Her third video took an even darker turn, urging single women to target federal agents through dating apps.
“Get on Tinder, get on Hinge, find these guys,” she said.
“Bring some Ex-Lax and put it in their drinks. Get them sick. Just enough to incapacitate them and get them off the street for the next day.”
She concluded with a call for coordination and surveillance.
“Let’s make their lives f—— miserable,” she said.
“Where’s the hotel where they eat? Who makes that breakfast? Let’s find them.”
The compilation of these clips was later shared by Libs of TikTok, sparking national outrage.
Hospital Investigation and Police Involvement
After the videos gained traction, VCU Health confirmed the nurse was immediately removed from duty and barred from hospital facilities.
“The content of the videos is highly inappropriate and does not reflect the integrity or values of our health system,” VCU told Fox News Digital.
VCU Police have launched an active investigation while hospital administrators review potential licensing and employment consequences.
Pattern of Escalating Attacks on ICE
This incident is not happening in isolation. Across the country, healthcare workers and activists have increasingly inserted themselves into ICE operations, sometimes violently.
In Minneapolis, a federal officer was allegedly seriously injured during an anti-ICE confrontation. In California, two surgery center employees were charged with felony assault after allegedly blocking ICE agents from arresting an illegal immigrant who fled into their clinic.
Federal law clearly states that assaulting, obstructing, or interfering with federal officers is a serious crime. That includes using drugs, chemical agents, or physical barriers to impede lawful arrests.
Healthcare professionals are not exempt. In fact, their access to restricted medications and medical facilities raises the stakes even higher.
What the Media Leaves Out
The nurse’s videos openly encouraged poisoning federal agents, drugging them without consent, and coordinating harassment at their living quarters.
Each of those actions violates multiple federal statutes.
Yet much of the media coverage glosses over the bigger picture. Trump’s immigration enforcement operations have focused heavily on illegal immigrants with criminal records, not random families or asylum seekers.
ICE operations in Minneapolis and elsewhere specifically targeted individuals with prior convictions.
The people being shielded by left-wing officials are not innocent victims. They are repeat lawbreakers.
Political Climate Fuels Extremism
Democratic leaders like Jacob Frey and Tim Walz have repeatedly clashed with federal enforcement, sending a message that resistance is not only acceptable but encouraged.
That political atmosphere has consequences.
It creates a culture where a nurse with access to dangerous drugs believes she can call for attacks on federal law enforcement and be cheered on by activists.
Accountability Must Follow
The Justice Department now faces a choice. Allow this behavior to be excused as rhetoric, or enforce the law.
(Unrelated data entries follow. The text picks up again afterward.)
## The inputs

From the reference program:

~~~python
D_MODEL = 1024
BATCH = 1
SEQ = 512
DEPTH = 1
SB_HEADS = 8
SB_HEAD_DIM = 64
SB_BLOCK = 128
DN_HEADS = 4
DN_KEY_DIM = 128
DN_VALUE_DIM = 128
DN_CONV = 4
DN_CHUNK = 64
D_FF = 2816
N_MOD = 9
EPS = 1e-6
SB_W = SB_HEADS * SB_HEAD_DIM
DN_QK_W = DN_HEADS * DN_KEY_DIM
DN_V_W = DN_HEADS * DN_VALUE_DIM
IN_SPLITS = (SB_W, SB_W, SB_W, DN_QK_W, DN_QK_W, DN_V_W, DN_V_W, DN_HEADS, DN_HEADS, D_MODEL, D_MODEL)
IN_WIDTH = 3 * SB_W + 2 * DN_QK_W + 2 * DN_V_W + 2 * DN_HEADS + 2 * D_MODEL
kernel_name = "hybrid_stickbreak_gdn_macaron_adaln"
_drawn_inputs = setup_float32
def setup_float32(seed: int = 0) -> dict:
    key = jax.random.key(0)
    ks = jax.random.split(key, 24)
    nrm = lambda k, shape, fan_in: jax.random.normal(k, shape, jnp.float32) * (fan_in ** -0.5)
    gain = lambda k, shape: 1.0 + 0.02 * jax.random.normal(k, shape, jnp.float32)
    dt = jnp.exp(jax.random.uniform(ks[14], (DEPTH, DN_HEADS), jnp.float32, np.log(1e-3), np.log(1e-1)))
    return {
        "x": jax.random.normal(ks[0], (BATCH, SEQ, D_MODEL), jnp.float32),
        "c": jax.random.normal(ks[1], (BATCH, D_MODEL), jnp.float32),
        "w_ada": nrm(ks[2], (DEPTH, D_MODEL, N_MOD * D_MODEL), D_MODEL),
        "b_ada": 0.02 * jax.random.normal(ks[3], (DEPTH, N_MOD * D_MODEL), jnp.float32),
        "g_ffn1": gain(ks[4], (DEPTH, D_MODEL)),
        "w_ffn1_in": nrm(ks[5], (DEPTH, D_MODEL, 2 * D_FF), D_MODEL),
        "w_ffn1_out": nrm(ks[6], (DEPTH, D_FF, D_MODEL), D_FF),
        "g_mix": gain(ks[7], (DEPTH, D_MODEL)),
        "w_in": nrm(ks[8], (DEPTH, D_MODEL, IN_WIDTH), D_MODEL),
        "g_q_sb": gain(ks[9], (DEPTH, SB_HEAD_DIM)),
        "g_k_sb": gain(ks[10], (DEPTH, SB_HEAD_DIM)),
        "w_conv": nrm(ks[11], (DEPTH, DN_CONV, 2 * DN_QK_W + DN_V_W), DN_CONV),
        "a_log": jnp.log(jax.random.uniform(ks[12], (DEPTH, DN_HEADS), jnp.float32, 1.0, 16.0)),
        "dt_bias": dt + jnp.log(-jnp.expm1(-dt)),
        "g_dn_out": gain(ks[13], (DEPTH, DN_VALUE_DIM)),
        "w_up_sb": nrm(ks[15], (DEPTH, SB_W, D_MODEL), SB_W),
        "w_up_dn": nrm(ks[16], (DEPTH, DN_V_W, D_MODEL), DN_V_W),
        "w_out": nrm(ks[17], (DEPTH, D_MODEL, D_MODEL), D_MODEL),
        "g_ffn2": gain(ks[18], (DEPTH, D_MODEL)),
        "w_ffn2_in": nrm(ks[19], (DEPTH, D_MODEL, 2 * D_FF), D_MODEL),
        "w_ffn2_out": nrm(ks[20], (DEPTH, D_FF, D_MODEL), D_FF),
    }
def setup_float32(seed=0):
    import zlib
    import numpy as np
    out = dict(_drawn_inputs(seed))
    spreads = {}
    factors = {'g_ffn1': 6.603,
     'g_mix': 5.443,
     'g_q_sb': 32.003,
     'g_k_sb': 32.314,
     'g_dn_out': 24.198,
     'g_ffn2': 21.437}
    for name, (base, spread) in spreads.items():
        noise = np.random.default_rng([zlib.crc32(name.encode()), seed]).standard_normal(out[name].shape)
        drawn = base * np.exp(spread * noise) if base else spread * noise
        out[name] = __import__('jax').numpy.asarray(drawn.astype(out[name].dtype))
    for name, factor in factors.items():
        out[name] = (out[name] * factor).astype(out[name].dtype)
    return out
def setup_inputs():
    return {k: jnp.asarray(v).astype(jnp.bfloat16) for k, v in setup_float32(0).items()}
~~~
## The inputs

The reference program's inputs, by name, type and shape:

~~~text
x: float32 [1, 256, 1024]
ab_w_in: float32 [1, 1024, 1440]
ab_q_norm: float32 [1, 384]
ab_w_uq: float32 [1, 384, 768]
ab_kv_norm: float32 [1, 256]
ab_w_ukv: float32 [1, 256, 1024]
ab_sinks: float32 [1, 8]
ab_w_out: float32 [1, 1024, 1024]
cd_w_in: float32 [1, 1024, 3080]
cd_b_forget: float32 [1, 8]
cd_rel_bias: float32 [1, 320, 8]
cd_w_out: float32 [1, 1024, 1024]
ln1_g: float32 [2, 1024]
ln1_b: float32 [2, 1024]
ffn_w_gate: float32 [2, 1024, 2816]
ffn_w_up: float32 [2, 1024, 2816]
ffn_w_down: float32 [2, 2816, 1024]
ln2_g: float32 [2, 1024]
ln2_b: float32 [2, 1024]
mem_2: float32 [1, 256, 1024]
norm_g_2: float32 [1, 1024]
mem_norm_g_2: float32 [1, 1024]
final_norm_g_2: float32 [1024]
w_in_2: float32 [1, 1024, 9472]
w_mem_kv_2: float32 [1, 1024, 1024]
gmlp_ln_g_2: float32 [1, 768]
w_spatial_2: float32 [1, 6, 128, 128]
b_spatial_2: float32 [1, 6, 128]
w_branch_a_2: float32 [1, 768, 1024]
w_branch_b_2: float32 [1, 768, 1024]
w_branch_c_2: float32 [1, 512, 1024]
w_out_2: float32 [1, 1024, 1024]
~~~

If prosecutors follow the statute, the nurse could face federal charges and permanent loss of her nursing license.
Hospitals nationwide should take notice. Allowing politically radicalized staff access to controlled substances while openly advocating violence against law enforcement is a recipe for disaster.
VCU Health says the nurse does not represent its values. But she was hired, trained, and credentialed within their system.
The real question is how many others think the same way but stayed quiet.
Because encouraging poisonings, drugging people without consent, and coordinating attacks is not protest.
It is not resistance.
It is criminal extremism.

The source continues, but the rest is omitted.